What Has My Attention
I think David Allen’s Getting Things Done (GTD) personal productivity methodology is so successful because it does something fundamentally different than most “productivity systems.” David writes about it a little bit in the book, but I don’t think it gets enough appreciation: it’s a bottom-up approach to doing meaningful work and being effective. Counterintuitively, David doesn’t ask you what your priorities are or what your values are or for you to figure out your overarching “purpose” in his book. None of that. He simply asks you to start at the lowest and most simple level — the current tasks on your plate.
The basic idea is that you can’t think about that higher level stuff until you get your arms around the stuff that is currently taking your attention. I would go a step further and say that you can’t even figure out that “higher level” stuff until you take a good hard look at how you’re already spending your time and attention. Your values and principles will emerge from that — and therefore be grounded in your actual reality — rather than just being plucked out of the sky based on what you think they “should” be. It’s a simple but pretty radical idea.
The reason I bring it up, though, is because I’ve been playing with a similar concept but in a little bit different domain. David was focused on personal productivity and I’ve been thinking more about personal development broadly.
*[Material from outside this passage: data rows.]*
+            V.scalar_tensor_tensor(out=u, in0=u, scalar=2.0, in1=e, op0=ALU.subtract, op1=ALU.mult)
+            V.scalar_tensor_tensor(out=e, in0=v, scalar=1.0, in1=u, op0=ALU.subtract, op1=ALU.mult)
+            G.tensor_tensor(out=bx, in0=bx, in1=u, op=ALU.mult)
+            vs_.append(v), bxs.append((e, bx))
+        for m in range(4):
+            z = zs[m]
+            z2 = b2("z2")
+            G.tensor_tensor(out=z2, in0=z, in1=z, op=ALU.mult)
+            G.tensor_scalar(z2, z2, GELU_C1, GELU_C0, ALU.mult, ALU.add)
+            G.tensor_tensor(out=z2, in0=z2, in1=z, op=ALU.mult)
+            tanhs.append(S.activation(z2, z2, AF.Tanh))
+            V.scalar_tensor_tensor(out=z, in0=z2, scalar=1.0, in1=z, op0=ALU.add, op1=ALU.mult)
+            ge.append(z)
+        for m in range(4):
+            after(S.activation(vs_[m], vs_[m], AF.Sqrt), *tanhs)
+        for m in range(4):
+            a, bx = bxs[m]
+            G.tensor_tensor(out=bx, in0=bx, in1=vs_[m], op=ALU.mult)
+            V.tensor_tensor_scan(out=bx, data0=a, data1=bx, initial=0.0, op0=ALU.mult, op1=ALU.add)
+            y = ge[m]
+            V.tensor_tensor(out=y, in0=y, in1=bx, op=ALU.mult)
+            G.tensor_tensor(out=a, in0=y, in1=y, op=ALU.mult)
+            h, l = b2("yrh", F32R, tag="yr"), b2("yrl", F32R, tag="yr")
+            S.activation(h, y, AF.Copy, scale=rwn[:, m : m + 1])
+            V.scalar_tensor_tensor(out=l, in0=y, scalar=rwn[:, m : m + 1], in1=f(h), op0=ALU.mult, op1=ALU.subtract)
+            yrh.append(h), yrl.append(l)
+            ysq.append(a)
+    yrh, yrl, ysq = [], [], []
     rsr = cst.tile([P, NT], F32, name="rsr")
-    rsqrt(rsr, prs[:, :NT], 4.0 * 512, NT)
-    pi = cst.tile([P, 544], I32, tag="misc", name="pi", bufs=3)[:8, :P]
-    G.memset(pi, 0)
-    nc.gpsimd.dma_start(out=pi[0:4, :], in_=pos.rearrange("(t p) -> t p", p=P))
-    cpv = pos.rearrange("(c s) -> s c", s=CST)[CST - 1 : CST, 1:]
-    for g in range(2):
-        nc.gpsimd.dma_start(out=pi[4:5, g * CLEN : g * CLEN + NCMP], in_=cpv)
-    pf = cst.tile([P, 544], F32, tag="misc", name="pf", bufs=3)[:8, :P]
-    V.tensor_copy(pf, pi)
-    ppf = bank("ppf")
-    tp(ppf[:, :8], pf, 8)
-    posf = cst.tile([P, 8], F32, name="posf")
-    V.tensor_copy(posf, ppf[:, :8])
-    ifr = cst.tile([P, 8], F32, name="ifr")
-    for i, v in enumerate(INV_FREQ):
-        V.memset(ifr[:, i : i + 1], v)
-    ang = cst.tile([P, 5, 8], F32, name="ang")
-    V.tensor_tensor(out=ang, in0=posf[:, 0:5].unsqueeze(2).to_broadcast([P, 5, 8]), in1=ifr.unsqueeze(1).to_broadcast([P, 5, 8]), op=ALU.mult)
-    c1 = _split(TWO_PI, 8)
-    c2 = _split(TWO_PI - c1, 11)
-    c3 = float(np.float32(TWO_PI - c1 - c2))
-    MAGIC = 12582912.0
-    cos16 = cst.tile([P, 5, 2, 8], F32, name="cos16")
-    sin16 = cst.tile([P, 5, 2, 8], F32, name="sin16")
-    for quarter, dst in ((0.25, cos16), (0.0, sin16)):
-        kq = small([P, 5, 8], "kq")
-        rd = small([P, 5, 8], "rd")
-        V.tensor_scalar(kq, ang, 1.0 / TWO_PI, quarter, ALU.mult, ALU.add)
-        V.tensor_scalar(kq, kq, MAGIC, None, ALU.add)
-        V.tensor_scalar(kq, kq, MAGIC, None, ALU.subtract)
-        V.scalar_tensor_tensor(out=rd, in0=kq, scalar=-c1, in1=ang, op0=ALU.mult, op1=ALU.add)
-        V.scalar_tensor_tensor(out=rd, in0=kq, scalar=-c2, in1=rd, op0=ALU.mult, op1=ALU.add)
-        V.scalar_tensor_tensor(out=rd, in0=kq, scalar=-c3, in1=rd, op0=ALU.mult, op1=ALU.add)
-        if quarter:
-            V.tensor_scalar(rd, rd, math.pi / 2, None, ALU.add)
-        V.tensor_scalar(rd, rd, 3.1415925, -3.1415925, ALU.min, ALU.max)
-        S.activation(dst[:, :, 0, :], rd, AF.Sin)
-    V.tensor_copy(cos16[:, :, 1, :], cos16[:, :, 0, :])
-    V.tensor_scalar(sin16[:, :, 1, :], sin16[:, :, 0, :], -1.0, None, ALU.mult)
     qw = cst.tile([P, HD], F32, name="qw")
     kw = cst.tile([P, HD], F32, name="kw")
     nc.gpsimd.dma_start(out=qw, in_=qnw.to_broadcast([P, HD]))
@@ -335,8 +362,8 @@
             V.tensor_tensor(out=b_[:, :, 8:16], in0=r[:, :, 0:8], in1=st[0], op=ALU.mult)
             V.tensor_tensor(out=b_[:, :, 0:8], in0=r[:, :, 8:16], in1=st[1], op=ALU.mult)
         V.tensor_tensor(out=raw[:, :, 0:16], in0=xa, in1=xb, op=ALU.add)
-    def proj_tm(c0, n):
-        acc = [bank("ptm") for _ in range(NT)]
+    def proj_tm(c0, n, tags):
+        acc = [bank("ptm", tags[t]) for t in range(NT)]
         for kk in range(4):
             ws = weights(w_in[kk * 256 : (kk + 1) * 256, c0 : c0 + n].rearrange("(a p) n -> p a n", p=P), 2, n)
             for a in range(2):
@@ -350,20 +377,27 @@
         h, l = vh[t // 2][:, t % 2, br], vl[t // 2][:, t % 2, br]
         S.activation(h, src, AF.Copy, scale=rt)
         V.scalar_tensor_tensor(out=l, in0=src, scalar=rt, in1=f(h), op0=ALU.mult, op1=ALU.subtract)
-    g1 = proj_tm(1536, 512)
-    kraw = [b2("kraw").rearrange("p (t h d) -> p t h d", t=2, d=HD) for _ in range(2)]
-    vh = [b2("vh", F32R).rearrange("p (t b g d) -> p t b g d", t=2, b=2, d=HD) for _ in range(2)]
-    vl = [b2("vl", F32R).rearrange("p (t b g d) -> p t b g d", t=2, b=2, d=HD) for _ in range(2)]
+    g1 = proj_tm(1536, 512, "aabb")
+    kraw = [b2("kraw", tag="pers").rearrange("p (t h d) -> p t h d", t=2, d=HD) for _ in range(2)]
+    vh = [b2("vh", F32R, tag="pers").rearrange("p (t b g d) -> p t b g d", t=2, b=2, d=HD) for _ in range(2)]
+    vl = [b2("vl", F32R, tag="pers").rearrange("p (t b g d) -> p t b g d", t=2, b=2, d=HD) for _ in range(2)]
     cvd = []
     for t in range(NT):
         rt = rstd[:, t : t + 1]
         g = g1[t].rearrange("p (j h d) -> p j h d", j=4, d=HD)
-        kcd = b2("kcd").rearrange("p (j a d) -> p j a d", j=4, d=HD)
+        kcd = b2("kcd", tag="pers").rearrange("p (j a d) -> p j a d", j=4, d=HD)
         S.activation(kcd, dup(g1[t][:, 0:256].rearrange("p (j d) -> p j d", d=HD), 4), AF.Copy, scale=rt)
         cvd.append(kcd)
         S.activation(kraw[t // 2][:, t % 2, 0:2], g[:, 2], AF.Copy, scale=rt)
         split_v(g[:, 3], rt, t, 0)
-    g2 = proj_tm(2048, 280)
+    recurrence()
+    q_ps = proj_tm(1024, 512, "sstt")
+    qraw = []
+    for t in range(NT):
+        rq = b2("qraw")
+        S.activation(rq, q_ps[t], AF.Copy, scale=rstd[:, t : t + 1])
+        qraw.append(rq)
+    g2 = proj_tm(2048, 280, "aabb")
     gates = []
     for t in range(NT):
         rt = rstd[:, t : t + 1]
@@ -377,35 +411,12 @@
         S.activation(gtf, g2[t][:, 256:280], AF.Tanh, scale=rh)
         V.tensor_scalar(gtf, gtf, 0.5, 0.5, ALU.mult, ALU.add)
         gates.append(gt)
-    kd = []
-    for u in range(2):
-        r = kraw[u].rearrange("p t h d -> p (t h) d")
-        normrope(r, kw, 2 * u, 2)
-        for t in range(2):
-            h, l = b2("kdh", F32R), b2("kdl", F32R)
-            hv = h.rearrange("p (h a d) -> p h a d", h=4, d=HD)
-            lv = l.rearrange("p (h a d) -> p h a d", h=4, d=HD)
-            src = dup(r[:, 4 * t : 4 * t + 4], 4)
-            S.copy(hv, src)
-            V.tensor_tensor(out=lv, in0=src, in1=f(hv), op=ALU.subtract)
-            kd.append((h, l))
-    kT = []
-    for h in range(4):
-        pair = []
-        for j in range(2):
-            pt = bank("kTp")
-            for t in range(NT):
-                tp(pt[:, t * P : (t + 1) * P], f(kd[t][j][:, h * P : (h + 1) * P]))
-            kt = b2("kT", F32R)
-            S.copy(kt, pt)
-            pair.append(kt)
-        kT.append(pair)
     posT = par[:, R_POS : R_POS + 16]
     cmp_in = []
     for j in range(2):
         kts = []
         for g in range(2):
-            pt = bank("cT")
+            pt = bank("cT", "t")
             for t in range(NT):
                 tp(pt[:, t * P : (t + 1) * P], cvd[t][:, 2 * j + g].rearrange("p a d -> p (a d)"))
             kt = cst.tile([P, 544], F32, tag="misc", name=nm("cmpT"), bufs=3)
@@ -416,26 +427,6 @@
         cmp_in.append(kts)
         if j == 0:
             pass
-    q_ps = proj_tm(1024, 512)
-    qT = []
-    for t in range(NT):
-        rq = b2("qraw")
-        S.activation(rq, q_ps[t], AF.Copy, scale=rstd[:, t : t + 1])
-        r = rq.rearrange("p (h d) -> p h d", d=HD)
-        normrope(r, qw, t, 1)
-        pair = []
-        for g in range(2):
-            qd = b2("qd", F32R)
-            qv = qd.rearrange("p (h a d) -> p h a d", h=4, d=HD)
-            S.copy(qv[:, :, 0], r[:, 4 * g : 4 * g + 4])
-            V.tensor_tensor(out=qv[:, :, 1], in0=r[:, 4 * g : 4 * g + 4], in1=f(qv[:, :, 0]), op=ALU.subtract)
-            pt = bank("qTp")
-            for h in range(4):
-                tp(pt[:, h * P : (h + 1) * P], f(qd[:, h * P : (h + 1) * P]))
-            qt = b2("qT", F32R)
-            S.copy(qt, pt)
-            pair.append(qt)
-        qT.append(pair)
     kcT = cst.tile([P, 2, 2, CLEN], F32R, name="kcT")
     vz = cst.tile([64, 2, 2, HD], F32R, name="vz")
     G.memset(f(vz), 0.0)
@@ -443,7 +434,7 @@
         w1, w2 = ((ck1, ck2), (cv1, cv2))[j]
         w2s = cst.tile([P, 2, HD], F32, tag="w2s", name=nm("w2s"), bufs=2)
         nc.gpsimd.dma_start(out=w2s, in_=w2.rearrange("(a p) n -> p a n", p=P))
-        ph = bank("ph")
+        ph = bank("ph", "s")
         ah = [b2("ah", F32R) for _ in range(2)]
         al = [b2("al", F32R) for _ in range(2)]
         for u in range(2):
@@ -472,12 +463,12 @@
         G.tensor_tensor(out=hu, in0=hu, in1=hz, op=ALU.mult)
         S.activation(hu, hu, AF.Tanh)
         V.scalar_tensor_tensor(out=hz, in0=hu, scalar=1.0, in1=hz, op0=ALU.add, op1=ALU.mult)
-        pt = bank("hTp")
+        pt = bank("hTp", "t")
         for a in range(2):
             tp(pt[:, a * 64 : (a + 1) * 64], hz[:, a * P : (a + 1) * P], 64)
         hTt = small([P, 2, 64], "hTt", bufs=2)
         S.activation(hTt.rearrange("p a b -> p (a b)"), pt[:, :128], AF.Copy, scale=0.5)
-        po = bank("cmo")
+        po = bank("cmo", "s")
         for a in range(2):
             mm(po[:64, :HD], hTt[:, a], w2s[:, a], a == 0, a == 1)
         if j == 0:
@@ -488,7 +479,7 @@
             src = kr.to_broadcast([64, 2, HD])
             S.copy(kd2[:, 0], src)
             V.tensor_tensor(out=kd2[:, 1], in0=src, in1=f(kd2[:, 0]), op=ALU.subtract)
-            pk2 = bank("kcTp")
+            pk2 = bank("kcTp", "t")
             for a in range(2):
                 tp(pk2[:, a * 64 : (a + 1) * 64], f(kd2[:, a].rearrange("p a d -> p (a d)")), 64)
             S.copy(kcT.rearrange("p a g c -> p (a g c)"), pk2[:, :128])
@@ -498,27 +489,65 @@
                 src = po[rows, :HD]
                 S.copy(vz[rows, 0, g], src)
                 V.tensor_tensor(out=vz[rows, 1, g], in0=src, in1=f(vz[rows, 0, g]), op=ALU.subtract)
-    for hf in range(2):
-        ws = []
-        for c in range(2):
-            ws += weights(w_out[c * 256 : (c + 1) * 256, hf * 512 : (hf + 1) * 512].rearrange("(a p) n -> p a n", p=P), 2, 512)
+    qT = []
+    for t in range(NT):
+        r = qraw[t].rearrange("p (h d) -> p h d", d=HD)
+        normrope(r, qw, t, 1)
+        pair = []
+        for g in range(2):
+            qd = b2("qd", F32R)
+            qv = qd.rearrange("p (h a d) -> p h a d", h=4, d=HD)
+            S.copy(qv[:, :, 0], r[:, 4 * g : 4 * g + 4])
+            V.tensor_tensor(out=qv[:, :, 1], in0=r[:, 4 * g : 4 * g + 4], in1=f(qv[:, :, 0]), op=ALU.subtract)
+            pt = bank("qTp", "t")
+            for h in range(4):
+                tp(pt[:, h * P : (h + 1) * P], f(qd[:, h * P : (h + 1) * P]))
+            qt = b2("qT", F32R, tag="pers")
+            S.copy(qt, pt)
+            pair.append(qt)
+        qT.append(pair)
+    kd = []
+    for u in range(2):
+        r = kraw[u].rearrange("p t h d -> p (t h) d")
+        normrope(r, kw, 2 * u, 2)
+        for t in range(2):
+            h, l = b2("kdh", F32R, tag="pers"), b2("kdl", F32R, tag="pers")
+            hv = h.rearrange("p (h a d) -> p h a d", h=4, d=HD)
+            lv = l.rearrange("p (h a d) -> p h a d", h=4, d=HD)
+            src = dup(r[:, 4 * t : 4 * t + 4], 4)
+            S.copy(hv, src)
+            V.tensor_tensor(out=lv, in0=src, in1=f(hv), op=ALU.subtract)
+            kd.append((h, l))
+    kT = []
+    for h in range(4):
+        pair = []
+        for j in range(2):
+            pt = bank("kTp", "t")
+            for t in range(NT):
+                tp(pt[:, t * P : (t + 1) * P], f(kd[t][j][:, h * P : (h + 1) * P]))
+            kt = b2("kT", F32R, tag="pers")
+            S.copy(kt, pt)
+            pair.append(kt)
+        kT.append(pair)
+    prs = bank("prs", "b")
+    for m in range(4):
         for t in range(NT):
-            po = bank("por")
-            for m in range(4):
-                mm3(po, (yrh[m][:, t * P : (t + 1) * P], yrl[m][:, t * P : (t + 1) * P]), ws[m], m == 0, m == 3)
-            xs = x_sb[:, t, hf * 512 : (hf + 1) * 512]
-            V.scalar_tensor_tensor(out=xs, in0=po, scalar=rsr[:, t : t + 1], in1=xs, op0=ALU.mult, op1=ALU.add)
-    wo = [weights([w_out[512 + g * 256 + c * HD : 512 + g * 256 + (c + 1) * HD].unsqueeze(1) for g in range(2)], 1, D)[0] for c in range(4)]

And, in a similar way, I think a lot of advice out there is incredibly top-down: Figure out who you want to be, figure out your “values,” figure out your “purpose,” and then you can work on creating the habits that’ll get you there.
What might bottom-up personal development look like, though? What if you didn’t sweat the bigger picture so much and instead just committed to doing a series of short experiments around whatever happens to catch your eye? What if you noticed what sounded interesting or what piqued your curiosity and you just tried some stuff for awhile? My guess is that you’d start to form a picture of who you are and what you want to be like that’s much more grounded in reality — and not fanciful visions of what you think you “should” be like.
Links Worth Your Attention
Our post-pandemic selves: Why the virus is an opportunity to grow and develop. (The Guardian)
Boredom is a pit stop. (Austin Kleon)
Cal Newport on surviving screens and social media in isolation. (GQ)
You have 2 minute 28 seconds. (Henri Hypponen)
Is your organization — and leadership style — adaptive enough for this moment? (The Ready)
Personal development is an expedition, not an exercise in perfection. (SamSpurlin.com)
Closing Round
Reading: Finished Indistractable by Nir Eyal (meh). Finished Welcome to the Monkey House by Kurt Vonnegut. I need to read more Vonnegut, stat. Finally digging back into book two of the Hyperion Cantos series. Personal Knowledge is still taunting me from my digital bookshelf.
Watching: This YouTube video of a concert pianist realizing she prepared for the wrong concerto, and then nailing the correct one from memory anyway, put me on an emotional rollercoaster (one of the articles I shared above goes into more detail about this, but the video itself is harrowing and inspiring).
Listening: In this moment, as I sit on my balcony and write these words, the rain. I am stoked for summer rainstorms to finally return.
Playing: My brothers and I have had a lot of fun playing No Man’s Sky together. Working together to actually complete a mission together or even just each doing our own thing in a shared world has been unlike any video game experience I’ve had in a long time.